▶ **YOUR INSTRUCTIONS**
Would you copy every line of the listing below that includes the word "while"?
§ §
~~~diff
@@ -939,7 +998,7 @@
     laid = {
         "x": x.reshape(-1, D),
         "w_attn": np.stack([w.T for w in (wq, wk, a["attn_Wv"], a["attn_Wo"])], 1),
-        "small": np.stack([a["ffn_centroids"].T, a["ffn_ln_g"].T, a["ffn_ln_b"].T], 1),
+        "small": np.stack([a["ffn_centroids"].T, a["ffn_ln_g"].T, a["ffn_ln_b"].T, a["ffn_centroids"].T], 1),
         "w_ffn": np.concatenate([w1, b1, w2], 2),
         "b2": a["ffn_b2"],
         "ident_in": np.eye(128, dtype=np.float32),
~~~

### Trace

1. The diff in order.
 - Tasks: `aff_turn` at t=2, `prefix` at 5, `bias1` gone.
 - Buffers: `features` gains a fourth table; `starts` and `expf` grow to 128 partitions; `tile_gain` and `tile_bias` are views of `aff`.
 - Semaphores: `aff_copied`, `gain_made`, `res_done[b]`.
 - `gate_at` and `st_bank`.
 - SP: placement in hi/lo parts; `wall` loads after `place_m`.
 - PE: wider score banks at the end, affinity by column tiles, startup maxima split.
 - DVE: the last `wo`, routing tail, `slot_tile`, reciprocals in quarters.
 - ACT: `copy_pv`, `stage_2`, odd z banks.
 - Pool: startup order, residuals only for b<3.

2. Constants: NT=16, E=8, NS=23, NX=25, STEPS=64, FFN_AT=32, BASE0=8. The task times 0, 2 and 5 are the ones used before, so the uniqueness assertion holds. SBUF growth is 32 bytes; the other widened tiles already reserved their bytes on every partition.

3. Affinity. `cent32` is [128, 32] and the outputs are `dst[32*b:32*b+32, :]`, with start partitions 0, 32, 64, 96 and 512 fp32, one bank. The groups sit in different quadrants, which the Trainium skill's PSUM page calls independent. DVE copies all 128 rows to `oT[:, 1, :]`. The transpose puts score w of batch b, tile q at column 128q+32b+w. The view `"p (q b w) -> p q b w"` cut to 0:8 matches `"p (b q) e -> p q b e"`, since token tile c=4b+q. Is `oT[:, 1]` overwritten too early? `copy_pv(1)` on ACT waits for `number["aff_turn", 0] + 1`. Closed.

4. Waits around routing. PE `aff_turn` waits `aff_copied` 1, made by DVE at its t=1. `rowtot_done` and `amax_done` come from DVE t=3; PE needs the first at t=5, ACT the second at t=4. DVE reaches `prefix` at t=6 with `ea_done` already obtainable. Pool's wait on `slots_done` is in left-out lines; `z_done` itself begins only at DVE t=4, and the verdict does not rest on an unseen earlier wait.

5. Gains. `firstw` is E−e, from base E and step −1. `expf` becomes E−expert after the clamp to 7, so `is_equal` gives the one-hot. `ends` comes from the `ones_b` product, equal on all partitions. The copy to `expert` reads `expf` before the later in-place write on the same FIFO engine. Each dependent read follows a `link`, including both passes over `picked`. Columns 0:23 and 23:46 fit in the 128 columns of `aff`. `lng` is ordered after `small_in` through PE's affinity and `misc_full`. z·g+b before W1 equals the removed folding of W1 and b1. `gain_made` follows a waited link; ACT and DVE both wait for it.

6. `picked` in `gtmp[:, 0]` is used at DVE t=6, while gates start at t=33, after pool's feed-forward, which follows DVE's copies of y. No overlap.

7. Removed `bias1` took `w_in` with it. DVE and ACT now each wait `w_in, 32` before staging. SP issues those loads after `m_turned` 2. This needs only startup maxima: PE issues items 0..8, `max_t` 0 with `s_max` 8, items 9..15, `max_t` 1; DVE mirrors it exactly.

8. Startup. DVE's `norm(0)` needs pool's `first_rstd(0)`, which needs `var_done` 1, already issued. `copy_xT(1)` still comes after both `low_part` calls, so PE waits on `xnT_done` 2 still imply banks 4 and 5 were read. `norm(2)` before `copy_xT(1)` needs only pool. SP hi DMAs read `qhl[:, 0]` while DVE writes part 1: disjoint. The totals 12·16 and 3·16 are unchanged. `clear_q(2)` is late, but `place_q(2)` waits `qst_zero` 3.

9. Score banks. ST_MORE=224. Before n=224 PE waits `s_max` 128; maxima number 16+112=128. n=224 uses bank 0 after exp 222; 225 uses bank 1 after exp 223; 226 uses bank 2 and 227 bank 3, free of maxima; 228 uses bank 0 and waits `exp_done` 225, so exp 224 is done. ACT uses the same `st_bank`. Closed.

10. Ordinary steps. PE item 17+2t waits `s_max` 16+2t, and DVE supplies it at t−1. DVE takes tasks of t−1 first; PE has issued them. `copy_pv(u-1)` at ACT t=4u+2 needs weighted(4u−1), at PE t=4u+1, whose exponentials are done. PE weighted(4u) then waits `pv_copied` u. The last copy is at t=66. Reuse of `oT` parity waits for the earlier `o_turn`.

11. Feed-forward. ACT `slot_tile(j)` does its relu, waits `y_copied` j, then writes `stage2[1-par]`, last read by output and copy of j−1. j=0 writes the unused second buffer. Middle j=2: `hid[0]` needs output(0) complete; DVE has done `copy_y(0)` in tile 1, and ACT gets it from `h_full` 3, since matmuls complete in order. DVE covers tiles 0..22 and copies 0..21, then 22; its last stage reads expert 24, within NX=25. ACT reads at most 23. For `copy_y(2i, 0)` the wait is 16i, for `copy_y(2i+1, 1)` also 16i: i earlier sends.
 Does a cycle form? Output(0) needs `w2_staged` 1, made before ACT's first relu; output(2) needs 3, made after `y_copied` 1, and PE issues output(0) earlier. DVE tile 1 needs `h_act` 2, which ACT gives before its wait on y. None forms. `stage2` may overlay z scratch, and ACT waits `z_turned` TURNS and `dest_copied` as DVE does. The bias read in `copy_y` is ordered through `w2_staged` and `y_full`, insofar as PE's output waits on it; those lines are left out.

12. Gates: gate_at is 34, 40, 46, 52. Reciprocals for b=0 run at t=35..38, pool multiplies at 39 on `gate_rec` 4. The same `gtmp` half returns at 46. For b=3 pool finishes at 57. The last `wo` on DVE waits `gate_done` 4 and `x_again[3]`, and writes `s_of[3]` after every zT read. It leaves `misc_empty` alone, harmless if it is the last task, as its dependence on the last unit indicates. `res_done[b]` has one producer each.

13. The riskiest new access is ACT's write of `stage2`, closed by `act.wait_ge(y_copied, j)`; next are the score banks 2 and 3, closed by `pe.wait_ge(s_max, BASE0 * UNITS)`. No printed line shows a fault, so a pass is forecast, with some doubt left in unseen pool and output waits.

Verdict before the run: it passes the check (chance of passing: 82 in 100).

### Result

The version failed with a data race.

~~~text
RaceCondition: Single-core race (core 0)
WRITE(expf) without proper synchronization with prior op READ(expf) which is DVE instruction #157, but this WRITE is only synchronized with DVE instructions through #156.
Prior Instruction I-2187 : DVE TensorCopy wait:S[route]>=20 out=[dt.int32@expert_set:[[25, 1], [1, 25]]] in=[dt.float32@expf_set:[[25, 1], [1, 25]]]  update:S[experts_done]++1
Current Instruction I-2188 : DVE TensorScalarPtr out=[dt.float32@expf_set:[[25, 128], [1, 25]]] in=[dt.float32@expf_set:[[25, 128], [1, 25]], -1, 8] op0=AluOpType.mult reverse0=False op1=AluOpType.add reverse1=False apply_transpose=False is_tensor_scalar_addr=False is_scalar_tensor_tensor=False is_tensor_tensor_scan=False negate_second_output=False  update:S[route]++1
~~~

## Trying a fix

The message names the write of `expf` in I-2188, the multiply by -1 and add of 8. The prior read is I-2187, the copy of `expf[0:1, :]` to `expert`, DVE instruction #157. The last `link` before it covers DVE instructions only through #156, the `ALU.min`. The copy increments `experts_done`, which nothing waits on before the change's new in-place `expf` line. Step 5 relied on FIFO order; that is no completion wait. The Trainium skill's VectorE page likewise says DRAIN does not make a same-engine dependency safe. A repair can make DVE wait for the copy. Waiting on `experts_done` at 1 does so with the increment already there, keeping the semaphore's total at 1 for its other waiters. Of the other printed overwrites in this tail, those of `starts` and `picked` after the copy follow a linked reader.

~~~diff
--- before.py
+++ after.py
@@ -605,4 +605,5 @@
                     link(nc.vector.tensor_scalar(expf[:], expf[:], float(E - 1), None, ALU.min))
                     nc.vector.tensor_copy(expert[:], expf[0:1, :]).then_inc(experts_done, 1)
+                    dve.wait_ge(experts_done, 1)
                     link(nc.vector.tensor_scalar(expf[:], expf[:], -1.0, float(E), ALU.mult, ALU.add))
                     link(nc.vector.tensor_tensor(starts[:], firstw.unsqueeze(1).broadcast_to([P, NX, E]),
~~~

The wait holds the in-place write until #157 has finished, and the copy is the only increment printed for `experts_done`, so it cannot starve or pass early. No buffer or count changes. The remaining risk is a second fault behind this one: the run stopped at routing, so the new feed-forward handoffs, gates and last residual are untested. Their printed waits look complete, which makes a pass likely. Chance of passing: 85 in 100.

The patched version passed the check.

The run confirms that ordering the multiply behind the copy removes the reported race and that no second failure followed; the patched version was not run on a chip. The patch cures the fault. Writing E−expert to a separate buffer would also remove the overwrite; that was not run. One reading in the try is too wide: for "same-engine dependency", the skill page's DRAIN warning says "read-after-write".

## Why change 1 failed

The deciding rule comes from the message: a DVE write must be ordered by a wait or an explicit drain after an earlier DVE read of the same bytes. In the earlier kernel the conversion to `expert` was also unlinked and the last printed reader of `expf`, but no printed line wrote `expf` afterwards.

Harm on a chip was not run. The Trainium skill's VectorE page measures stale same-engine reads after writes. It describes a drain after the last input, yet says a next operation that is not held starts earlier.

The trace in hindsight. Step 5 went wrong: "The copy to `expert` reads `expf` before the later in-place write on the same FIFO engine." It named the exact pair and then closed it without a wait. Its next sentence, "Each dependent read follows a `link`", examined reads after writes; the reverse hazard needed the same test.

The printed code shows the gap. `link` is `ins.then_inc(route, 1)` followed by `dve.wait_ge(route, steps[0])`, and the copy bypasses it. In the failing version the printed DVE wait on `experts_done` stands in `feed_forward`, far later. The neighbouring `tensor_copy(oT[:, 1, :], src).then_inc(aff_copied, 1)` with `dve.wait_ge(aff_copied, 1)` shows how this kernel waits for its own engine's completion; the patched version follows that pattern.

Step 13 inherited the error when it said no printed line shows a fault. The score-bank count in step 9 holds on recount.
§ §
▶ **SOLUTION TO THE EXERCISE**
6. `picked` in `gtmp[:, 0]` is used at DVE t=6, while gates start at t=33, after pool's feed-forward, which follows DVE's copies of y. No overlap.
8. Startup. DVE's `norm(0)` needs pool's `first_rstd(0)`, which needs `var_done` 1, already issued. `copy_xT(1)` still comes after both `low_part` calls, so PE waits on `xnT_done` 2 still imply banks 4 and 5 were read. `norm(2)` before `copy_xT(1)` needs only pool. SP hi DMAs read `qhl[:, 0]` while DVE writes part 1: disjoint. The totals 12·16 and 3·16 are unchanged. `clear_q(2)` is late, but `place_q(2)` waits `qst_zero` 3.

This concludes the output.